The Courier & Advertiser (Fife Edition)
Romantic honeysuckle scent can help to chase away aggravations of the day
Honeysuckle is quite my favourite wild flower and for the last month it has lit up the hedgerows with its colourful blossom. It has the most romantic scent I know and I take bunches home for the Doyenne. In the evenings when the air is slightly damp its scent fills our sitting room.
Hamish and I take a last walk each night past a beech hedge with honeysuckle growing through it and its dreamy fragrance chases away the aggravations of the day. It will be coming to an end soon but I’ll have the memory of it until next year.
For me July is the most plentiful and productive month. The tallest wild flowers like frothy, cream-white meadowsweet and cow parsley or Queen Anne’s lace dominate the countryside, crowding out the modest red and white campion and blue tufted vetch and yellow meadow vetch, and lots more which struggle to get noticed.

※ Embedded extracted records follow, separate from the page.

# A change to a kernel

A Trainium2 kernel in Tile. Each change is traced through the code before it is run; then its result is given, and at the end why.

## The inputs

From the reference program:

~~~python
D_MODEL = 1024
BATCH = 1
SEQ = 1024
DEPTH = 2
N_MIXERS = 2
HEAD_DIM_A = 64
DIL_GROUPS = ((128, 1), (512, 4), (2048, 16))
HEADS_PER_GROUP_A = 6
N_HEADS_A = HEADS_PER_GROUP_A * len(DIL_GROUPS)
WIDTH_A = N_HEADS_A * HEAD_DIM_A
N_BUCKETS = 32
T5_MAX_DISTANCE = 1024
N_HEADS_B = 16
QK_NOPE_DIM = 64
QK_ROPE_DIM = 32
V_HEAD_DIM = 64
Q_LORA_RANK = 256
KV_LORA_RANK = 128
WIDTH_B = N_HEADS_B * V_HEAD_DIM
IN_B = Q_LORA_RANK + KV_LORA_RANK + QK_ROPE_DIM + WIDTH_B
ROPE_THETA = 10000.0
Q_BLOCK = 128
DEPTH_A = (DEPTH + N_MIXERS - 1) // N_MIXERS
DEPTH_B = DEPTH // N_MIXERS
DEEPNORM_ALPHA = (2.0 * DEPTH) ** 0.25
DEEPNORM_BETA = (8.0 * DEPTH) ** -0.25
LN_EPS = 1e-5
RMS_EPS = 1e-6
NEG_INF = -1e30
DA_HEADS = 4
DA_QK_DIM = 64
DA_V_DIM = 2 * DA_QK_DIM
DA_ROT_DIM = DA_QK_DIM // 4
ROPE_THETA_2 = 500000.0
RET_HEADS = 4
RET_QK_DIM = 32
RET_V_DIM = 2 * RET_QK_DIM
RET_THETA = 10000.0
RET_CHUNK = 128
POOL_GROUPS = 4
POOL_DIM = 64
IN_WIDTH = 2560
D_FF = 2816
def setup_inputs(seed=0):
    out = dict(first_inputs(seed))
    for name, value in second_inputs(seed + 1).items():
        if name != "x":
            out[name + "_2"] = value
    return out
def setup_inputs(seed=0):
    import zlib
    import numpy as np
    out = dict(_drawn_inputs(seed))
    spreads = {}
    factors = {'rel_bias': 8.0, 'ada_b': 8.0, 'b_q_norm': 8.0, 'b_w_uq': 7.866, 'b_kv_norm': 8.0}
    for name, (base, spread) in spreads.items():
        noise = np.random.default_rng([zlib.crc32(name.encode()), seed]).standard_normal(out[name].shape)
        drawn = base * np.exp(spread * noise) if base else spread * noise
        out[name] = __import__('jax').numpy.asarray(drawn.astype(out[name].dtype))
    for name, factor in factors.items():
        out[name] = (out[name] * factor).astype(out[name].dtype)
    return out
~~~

Thirty years ago there was a scheme to rid our countryside of giant hogweed which was introduced to the UK as an ornamental plant. It may look like outsized fool’s parsley but it is a nasty, invasive weed. Its hollow stem has a toxic sap causing blistering if you get it on your skin.
I notice it growing in some profusion alongside the road running from Upper Northwaterbridge past the Stone of Morphie to Marykirk.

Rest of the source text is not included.